Kathleen Avery, née Bryant, was born at Port Augusta, grew up in Broken Hill. In 1914 she began training at Broken Hill Hospital. In 1917 she joined the Australian Army Nursing Service, and was posted mainly in Salonika. On return to Australia Kathleen continued as a member of the Army Nursing Reserve, but resumed civilian nursing. During the Second World War she helped establish the Woodside Camp hospital in South Australia. Throughout her career Kathleen was an active member of the Returned Sisters Sub-branch of the Returned Services League.

Person
Cherry, Enid
(1891 – 1986)

Nurse, Servicewoman

Enid Cherry was born in Adelaide in 1891. She served in the Australian Army Nursing Service between 1917 and 1919. In the 1920s she was appointed as an industrial nurse at Myers in Rundle Street, Adelaide.
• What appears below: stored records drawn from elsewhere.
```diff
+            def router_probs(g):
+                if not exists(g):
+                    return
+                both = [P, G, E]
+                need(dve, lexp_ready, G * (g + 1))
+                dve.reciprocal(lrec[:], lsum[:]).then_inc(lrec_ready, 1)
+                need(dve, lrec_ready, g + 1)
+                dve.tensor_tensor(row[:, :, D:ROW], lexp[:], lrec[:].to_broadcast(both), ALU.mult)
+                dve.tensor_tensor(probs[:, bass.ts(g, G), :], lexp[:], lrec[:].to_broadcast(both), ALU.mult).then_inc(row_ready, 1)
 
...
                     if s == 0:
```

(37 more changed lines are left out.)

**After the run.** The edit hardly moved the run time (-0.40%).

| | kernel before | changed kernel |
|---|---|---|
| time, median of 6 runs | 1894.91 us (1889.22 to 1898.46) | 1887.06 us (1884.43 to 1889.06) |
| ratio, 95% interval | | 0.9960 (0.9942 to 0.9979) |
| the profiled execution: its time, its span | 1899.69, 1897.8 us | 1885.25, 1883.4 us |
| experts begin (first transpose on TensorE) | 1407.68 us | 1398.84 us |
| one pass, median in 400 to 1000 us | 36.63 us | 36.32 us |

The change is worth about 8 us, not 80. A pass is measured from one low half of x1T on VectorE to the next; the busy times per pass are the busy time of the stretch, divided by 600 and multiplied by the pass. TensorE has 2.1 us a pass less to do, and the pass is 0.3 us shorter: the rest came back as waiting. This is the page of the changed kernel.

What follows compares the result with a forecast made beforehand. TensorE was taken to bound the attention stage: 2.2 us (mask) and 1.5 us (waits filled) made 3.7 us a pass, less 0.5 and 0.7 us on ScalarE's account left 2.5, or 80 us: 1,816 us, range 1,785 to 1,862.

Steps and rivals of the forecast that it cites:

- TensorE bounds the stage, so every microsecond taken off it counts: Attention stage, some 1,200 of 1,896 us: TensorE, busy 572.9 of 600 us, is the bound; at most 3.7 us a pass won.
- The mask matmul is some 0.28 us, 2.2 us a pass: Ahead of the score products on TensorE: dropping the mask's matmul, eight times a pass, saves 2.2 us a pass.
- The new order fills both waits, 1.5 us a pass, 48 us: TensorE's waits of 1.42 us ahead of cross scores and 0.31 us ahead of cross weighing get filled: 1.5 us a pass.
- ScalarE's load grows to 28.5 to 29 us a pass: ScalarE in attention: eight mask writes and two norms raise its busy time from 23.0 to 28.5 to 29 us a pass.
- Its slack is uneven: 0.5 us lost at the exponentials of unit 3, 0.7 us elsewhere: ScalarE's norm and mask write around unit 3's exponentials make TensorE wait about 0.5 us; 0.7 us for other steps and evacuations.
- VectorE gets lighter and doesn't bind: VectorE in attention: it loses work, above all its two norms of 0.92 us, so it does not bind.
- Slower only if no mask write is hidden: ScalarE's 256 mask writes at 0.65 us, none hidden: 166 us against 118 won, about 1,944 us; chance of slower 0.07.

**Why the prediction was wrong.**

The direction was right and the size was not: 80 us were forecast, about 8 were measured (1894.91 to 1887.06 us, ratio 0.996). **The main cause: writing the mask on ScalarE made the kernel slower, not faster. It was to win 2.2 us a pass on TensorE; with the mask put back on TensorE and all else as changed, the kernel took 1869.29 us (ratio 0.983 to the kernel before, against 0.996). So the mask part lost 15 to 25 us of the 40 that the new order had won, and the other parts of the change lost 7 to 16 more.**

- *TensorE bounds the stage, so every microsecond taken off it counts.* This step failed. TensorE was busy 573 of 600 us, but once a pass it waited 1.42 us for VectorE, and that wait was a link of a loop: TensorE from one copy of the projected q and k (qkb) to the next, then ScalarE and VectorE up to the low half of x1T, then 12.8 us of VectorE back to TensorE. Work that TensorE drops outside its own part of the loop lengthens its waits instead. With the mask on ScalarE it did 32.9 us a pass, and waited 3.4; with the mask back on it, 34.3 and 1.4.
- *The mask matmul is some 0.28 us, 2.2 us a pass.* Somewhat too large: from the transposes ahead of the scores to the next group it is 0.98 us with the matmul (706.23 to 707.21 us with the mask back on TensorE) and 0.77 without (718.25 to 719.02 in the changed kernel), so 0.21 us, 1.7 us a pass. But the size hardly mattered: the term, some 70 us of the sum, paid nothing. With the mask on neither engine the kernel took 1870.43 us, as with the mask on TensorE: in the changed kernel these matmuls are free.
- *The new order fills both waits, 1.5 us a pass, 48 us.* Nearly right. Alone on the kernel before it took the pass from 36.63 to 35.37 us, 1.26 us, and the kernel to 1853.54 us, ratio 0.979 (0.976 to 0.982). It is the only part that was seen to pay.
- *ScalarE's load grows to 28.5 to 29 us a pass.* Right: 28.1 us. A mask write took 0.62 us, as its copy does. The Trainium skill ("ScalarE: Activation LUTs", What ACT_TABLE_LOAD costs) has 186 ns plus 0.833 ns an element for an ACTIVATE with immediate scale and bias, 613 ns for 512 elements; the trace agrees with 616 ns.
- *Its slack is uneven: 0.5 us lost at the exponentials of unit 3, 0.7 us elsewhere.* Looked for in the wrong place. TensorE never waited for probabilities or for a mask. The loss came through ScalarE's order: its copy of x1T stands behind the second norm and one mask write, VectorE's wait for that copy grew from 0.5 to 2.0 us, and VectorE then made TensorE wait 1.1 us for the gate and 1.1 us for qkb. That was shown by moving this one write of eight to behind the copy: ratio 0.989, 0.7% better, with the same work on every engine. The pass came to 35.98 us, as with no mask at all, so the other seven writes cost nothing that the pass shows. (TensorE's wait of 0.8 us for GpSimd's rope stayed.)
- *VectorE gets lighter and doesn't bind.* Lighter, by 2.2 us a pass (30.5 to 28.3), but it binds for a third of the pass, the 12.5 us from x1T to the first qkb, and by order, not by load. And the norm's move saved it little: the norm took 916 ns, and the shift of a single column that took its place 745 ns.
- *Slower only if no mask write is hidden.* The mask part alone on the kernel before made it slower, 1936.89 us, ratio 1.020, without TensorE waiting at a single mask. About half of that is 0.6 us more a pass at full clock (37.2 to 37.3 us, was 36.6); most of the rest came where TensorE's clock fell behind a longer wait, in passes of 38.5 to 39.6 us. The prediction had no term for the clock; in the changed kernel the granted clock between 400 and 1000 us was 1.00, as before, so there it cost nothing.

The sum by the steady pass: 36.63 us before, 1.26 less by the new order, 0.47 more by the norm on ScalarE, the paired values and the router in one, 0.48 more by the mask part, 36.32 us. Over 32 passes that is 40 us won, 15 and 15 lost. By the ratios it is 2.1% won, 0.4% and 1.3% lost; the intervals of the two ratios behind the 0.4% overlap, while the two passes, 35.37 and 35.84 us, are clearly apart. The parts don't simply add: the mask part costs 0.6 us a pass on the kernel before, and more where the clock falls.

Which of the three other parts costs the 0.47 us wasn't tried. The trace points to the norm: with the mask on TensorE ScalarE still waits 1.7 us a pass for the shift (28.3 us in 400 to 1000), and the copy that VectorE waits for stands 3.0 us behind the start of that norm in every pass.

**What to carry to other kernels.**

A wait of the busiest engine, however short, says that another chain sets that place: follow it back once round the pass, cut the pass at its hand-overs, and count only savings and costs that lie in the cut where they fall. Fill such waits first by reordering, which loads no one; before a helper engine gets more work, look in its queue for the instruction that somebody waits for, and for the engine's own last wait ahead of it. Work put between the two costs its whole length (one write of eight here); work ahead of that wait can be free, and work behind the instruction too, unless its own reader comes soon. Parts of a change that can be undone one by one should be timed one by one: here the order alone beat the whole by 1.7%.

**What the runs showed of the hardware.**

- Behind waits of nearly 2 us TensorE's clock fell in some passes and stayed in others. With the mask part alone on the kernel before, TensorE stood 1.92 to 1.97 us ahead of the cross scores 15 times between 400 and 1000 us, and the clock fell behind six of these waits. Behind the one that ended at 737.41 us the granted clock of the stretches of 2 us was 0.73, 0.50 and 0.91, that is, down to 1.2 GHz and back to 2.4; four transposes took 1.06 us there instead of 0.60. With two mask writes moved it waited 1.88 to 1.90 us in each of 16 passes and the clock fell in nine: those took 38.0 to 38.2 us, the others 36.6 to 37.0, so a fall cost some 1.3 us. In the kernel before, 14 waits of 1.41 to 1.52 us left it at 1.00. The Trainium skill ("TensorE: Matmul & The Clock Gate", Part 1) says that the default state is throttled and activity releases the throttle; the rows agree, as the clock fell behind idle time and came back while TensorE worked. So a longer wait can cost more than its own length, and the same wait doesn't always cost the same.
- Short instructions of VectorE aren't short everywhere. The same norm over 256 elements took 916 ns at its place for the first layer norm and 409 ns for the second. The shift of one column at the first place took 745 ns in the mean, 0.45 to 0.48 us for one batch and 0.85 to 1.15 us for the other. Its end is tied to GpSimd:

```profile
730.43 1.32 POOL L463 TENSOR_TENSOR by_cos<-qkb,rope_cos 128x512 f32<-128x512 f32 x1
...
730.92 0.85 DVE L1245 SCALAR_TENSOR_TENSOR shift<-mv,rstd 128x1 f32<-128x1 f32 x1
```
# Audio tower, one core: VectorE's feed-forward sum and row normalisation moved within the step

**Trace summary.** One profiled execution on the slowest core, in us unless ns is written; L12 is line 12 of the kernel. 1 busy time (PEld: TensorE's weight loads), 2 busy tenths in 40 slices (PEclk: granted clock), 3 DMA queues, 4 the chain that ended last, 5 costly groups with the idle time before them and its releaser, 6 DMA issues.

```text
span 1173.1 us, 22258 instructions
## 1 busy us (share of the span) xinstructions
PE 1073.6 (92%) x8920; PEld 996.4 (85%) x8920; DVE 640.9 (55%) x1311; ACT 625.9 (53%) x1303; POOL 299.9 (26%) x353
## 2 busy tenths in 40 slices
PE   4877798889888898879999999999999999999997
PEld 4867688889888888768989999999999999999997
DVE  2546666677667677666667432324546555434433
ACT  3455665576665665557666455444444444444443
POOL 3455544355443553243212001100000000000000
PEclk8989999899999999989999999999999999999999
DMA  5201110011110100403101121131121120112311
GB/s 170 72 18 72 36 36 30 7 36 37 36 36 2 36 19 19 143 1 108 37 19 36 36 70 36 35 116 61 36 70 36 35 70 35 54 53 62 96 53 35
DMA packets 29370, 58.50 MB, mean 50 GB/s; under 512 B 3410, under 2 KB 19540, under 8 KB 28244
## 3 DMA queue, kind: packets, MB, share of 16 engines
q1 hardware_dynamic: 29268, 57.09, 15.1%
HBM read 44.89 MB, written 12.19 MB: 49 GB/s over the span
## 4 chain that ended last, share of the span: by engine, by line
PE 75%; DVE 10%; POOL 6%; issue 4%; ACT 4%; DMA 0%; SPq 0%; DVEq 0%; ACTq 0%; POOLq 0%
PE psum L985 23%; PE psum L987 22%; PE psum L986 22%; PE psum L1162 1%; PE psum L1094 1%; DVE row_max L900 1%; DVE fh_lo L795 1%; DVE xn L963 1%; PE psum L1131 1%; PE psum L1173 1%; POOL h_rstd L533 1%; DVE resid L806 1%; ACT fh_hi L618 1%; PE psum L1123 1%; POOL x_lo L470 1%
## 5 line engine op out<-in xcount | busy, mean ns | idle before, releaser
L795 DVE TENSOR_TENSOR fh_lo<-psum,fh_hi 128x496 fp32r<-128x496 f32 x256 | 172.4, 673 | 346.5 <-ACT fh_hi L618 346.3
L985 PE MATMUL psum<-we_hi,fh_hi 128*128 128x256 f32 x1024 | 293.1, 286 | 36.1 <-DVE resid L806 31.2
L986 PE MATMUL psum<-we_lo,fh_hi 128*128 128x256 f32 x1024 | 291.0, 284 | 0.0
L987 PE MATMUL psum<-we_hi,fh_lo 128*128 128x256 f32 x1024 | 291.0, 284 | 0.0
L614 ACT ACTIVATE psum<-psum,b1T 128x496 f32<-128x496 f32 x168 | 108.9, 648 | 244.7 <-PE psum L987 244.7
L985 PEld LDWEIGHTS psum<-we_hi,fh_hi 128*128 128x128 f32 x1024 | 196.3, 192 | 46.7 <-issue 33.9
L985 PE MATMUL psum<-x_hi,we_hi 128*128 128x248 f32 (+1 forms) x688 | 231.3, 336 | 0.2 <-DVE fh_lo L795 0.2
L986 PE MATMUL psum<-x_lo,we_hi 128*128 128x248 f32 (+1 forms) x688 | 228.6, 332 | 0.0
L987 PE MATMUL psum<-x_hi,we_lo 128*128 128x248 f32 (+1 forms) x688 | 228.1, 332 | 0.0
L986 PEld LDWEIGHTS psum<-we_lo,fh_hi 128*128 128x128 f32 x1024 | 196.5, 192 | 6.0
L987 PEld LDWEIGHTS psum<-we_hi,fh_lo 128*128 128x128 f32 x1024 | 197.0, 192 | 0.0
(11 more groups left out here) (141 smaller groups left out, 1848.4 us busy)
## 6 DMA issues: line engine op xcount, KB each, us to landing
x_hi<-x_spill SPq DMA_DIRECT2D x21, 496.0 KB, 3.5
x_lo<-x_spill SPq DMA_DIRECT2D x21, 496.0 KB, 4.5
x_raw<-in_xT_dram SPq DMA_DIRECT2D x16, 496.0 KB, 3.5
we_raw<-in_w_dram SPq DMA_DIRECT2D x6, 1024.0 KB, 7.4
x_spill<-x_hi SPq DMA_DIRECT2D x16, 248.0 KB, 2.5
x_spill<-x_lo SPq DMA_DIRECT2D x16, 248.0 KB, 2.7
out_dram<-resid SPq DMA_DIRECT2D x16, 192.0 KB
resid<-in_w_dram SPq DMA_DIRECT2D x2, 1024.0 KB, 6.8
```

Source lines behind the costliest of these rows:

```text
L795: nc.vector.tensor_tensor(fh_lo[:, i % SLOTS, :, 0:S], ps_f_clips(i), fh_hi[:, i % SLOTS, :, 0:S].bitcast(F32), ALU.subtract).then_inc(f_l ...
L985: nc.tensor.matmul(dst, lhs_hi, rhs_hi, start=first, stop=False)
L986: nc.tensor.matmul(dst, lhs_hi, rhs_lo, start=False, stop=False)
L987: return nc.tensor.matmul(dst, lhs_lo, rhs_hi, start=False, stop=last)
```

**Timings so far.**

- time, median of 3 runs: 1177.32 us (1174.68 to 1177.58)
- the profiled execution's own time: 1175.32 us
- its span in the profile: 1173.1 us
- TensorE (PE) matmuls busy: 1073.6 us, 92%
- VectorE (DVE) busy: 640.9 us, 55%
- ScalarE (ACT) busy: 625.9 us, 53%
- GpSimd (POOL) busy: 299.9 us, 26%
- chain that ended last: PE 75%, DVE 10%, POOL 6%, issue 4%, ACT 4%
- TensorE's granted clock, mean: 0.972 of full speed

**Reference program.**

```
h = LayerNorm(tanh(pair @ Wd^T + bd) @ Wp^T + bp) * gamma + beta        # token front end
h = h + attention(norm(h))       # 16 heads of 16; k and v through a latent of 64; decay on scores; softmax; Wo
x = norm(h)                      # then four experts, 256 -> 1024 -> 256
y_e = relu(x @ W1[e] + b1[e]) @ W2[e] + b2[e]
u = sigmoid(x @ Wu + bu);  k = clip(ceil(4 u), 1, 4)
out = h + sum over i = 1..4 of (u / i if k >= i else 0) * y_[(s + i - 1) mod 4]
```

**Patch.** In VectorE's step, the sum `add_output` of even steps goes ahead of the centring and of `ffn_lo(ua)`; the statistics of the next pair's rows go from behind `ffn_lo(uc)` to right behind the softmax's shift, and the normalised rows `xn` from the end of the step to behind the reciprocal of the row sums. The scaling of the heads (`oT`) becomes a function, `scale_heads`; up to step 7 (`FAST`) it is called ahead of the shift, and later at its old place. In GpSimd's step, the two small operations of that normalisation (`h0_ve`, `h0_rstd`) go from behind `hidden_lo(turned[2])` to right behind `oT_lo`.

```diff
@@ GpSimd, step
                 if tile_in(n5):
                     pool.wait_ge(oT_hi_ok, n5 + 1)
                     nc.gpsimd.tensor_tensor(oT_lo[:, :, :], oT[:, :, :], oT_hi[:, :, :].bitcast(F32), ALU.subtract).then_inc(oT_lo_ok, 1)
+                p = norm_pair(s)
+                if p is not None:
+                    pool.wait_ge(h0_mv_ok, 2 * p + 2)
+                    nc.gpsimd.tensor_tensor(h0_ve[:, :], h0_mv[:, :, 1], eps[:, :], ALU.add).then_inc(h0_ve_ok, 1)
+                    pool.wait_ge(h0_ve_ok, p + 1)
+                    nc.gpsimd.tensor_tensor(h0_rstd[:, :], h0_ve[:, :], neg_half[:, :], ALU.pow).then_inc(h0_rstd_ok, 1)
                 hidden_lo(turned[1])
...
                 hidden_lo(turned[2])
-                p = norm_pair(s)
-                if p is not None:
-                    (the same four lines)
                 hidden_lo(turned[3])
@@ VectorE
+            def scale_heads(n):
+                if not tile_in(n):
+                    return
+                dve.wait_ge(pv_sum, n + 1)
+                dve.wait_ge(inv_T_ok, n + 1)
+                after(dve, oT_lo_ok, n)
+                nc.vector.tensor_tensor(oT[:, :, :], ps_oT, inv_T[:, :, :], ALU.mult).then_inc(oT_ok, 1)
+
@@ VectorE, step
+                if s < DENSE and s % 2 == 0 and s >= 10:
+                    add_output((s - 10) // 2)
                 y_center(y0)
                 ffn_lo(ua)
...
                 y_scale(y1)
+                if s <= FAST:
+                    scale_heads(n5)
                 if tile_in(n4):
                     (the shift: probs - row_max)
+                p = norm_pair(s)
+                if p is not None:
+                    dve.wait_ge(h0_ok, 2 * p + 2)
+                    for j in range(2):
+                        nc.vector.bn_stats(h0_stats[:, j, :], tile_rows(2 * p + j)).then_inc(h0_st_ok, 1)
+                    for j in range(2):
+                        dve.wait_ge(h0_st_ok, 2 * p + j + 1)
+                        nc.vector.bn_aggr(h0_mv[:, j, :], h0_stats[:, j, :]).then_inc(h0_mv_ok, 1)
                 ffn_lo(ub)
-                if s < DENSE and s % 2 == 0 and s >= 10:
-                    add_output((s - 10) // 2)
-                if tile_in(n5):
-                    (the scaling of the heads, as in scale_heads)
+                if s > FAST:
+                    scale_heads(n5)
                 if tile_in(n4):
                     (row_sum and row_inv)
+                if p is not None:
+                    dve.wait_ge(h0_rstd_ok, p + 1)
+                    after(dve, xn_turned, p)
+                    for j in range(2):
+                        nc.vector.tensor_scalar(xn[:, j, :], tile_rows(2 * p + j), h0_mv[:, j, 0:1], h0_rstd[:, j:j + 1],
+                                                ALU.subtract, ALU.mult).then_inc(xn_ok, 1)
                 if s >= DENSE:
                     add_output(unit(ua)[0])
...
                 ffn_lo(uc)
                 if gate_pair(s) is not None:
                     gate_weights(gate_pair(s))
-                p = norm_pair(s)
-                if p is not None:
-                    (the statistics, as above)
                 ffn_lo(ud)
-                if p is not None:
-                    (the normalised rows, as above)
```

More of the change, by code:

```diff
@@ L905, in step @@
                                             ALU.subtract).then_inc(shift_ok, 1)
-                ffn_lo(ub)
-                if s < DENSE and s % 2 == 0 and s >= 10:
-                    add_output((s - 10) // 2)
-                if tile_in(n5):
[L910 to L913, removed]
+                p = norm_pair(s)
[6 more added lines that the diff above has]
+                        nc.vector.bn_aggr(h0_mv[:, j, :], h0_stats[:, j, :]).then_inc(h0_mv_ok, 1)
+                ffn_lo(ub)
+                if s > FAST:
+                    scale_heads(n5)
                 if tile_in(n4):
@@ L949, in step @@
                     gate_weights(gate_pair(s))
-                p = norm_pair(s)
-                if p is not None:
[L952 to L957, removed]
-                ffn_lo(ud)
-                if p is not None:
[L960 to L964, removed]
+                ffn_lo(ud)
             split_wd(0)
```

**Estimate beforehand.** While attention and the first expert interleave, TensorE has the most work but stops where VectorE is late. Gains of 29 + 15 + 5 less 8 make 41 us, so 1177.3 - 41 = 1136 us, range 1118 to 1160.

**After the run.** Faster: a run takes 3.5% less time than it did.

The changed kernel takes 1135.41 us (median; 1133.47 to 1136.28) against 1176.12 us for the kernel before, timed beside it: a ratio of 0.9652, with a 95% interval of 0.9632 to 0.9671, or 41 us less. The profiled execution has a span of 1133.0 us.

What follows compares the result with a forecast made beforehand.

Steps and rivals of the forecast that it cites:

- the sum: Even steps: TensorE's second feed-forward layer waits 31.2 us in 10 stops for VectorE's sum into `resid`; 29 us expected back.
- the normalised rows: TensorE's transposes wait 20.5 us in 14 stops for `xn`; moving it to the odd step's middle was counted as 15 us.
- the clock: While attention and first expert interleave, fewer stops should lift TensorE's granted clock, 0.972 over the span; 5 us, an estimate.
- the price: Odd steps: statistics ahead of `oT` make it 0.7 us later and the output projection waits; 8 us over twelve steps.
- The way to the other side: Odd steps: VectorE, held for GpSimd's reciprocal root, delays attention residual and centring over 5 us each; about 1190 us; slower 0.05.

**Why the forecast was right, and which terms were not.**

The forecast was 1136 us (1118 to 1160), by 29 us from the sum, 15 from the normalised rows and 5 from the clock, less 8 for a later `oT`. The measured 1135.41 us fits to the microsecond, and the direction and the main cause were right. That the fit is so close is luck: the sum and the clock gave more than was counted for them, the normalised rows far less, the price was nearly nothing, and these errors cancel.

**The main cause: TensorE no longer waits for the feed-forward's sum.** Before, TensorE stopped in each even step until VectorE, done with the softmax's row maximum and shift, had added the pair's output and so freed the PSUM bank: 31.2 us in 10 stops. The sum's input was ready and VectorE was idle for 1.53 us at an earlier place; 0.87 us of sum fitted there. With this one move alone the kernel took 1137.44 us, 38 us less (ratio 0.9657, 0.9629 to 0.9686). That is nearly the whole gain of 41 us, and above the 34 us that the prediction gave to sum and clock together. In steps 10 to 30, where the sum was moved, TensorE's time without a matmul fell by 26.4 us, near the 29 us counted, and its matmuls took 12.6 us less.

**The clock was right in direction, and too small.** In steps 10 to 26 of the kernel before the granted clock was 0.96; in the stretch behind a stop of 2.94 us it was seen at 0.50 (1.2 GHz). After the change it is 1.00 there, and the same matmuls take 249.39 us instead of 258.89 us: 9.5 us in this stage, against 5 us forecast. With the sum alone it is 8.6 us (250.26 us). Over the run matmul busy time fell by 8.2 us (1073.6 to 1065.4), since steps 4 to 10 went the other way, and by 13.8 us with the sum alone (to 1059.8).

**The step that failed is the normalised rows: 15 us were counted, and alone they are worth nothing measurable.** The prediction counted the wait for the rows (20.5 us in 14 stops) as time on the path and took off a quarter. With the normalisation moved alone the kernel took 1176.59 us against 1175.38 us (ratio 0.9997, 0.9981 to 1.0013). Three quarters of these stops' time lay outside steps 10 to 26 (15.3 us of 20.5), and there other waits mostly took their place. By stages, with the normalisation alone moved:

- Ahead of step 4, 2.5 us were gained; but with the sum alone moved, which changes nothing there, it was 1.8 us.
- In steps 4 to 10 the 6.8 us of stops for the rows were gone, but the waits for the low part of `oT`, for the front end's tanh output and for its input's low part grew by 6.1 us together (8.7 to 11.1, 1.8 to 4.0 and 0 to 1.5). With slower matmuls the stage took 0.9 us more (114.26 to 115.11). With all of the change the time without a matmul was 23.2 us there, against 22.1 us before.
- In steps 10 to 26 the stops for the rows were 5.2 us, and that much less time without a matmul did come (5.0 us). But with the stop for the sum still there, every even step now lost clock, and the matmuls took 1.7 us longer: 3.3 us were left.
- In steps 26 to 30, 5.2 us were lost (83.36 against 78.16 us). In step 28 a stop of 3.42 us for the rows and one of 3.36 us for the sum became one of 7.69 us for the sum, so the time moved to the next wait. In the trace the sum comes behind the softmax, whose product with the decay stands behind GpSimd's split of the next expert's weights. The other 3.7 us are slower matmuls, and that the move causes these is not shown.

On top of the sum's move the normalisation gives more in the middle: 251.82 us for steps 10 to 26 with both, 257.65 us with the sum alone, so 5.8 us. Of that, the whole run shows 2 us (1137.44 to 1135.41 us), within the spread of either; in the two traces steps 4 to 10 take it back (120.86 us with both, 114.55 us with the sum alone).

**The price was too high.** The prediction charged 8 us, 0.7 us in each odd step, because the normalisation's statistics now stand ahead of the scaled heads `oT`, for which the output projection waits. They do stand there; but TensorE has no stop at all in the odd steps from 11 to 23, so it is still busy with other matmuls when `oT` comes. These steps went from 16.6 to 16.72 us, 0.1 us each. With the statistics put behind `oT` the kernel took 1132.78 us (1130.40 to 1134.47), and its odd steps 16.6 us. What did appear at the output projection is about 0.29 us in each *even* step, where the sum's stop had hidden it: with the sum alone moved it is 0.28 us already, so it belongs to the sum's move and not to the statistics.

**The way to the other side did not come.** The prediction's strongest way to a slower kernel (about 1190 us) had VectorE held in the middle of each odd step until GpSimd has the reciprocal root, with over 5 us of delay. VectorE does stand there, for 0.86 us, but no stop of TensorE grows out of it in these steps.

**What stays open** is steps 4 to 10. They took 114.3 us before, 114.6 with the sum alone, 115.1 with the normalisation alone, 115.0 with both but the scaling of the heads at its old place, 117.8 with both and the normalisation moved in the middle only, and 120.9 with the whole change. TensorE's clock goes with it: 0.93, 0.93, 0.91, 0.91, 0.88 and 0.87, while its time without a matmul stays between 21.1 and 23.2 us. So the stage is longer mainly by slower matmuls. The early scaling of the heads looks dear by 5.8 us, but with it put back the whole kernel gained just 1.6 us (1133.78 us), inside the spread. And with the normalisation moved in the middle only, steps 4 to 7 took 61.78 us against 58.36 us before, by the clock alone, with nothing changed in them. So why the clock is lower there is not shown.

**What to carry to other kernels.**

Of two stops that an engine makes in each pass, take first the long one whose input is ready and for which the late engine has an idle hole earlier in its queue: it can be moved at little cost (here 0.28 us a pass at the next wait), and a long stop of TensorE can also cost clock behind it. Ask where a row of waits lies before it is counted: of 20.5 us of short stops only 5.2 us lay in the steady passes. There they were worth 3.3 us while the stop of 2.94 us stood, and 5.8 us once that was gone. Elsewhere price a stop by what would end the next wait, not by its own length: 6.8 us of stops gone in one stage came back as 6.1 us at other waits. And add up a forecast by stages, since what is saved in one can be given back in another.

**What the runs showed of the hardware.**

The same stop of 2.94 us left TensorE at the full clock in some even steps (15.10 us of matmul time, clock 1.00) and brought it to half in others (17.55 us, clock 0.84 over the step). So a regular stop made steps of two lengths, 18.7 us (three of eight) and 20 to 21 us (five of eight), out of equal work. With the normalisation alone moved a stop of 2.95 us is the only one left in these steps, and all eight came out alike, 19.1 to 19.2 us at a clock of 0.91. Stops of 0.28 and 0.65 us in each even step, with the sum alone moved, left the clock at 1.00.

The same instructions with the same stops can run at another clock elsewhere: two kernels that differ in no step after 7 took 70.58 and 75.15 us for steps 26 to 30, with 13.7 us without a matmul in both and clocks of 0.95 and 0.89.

Here she remained for 23 years, as the nurse to provide care for staff and customers.

Person
Jacob, Nora Elizabeth
(1900 – 1992)

Nurse

Nora Jacob was born in Adelaide, South Australia and grew up in Medindie. In 1917 the family moved to Geranium, South Australia, where her father managed the family farming property while his brother was in the army. After six years on the farm Nora went to Adelaide to begin training at Mareeba Babies Hospital. She continued her training at the Royal Adelaide Hospital, completing the course in 1927. Nora’s subsequent work was in private nursing and district nursing.